O leitor recebeu em casa um envelope lacrado. A instrução era para que ele o abrisse apenas em um momento específico, durante uma videoconferência com pesquisadores e diretores do Grupo Estado. Foi só então que ele teve em mãos o seu jornal de todo dia, porém em um formato completamente diferente.

Mas para chegar até o leitor esse novo Estadão percorreu um longo caminho. Podemos olhar para o ano de 2017 – quando uma reestruturação da empresa e a sua transformação digital teve início. Os primeiros passos na modernização do grupo e na reestruturação da produção de conteúdo foram dados há quatro anos. Em 2020, com a presença da consultoria Mckinsey, esse movimento, chamado de Estadão 3.0, intensificou-se.

Todo o desenvolvimento dos planosocorreu por videoconferência Foto: DANIEL TEIXEIRA / ESTADÃO

“A gente estava neste processo quando veio a pandemia.

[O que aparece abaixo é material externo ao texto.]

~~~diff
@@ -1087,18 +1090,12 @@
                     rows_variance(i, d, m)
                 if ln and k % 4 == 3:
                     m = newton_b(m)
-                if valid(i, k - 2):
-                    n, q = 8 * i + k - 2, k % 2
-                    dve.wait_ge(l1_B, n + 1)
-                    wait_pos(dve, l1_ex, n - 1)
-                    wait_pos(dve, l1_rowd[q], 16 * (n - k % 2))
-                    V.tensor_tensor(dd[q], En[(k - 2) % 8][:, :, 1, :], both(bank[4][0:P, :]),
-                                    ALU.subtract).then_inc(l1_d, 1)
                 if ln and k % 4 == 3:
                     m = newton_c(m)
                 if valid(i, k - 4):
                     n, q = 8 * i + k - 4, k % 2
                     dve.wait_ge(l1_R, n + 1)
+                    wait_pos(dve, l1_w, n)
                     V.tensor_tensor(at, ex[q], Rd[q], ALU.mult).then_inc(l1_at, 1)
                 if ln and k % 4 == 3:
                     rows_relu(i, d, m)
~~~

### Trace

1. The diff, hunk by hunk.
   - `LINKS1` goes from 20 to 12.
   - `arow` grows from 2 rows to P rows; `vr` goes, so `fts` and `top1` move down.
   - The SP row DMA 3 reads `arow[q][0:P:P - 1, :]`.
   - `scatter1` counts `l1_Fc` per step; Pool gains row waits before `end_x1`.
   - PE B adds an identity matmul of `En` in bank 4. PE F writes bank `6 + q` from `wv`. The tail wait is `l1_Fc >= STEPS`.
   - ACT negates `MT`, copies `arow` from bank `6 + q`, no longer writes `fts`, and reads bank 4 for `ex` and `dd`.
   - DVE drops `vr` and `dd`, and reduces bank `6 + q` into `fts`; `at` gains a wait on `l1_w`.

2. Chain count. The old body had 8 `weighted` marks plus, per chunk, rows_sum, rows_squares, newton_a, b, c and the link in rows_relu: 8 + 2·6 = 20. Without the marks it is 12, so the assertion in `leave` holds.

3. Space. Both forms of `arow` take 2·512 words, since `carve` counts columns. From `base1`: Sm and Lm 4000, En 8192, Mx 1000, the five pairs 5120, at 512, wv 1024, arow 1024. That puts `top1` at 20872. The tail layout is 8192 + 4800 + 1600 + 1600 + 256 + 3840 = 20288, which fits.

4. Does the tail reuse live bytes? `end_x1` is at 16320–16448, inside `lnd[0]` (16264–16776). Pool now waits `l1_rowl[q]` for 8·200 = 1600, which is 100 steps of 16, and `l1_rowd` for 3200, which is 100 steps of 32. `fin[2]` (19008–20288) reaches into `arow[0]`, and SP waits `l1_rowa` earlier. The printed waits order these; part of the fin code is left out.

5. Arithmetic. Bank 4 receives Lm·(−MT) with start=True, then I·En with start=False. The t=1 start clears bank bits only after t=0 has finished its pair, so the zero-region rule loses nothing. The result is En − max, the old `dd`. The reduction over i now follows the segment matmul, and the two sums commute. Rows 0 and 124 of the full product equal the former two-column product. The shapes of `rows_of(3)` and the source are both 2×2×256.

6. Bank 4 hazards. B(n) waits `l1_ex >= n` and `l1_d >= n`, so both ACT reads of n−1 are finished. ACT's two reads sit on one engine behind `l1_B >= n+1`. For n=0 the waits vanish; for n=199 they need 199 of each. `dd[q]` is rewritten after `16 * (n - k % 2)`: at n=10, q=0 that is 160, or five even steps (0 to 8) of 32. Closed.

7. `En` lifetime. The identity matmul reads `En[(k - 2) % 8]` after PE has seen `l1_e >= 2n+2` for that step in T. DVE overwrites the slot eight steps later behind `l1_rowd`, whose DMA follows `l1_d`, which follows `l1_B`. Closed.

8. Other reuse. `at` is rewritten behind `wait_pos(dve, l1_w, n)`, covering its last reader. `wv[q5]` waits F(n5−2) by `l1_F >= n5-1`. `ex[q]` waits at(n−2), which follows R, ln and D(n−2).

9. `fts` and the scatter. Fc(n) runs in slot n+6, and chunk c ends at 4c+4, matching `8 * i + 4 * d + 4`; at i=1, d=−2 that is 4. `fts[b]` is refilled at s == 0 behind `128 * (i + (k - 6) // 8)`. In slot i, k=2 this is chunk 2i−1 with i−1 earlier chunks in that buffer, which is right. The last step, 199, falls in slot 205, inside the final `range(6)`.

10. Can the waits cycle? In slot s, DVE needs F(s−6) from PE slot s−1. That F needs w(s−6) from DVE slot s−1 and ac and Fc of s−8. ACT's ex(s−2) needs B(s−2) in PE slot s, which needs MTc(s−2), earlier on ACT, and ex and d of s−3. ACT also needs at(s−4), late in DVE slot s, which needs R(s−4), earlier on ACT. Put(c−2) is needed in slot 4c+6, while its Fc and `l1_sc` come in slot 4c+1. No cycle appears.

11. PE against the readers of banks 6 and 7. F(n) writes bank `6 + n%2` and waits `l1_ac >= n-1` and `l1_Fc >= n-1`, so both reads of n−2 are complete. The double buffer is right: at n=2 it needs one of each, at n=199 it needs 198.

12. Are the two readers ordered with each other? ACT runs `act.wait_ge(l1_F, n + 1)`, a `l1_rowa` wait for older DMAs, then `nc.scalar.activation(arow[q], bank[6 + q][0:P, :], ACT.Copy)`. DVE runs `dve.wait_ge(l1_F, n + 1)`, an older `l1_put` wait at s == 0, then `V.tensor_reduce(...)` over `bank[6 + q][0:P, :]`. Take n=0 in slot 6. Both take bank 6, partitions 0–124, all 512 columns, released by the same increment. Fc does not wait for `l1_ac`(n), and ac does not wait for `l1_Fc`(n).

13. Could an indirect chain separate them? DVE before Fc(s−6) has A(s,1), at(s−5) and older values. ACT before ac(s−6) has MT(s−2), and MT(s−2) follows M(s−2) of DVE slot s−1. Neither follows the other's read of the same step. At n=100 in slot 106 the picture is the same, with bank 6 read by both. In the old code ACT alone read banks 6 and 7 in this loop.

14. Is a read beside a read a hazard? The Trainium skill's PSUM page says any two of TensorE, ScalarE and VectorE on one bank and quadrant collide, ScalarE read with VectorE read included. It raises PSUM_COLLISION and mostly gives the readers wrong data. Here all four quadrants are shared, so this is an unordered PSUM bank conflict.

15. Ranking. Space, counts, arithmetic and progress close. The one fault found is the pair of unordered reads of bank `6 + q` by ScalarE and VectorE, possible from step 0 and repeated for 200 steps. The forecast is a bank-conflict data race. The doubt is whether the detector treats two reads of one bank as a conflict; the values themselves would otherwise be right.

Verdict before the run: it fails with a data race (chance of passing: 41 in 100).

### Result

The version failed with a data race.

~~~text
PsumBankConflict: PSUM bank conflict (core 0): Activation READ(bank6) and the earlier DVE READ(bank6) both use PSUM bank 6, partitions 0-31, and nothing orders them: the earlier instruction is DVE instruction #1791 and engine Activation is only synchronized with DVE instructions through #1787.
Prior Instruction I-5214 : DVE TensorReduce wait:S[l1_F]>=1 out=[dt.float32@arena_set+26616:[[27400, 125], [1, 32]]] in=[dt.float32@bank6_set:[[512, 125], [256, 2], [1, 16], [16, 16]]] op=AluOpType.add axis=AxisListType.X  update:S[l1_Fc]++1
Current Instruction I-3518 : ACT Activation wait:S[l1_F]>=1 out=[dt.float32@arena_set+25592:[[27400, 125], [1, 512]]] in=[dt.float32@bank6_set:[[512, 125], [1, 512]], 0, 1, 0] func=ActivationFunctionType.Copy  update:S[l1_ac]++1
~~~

A primeira ação da empresa foi cuidar das pessoas. Todos foram para casa. Nos adaptamos bem à situação. E, apesar do distanciamento, todos os planos de mudança continuaram”, contou o editor-chefe do jornal, David Friedlander. 

Seguiram-se as mudanças em todas as áreas da empresa, até que uma questão foi levantada: se estamos mudando e modernizando processos, por que não olhar para o nosso carro-chefe, o jornal impresso? Logo nas primeiras discussões ficou claro aquilo que sempre foi inegociável: a qualidade e a profundidade do conteúdo teriam de permanecer intactas quaisquer que fossem as novidades.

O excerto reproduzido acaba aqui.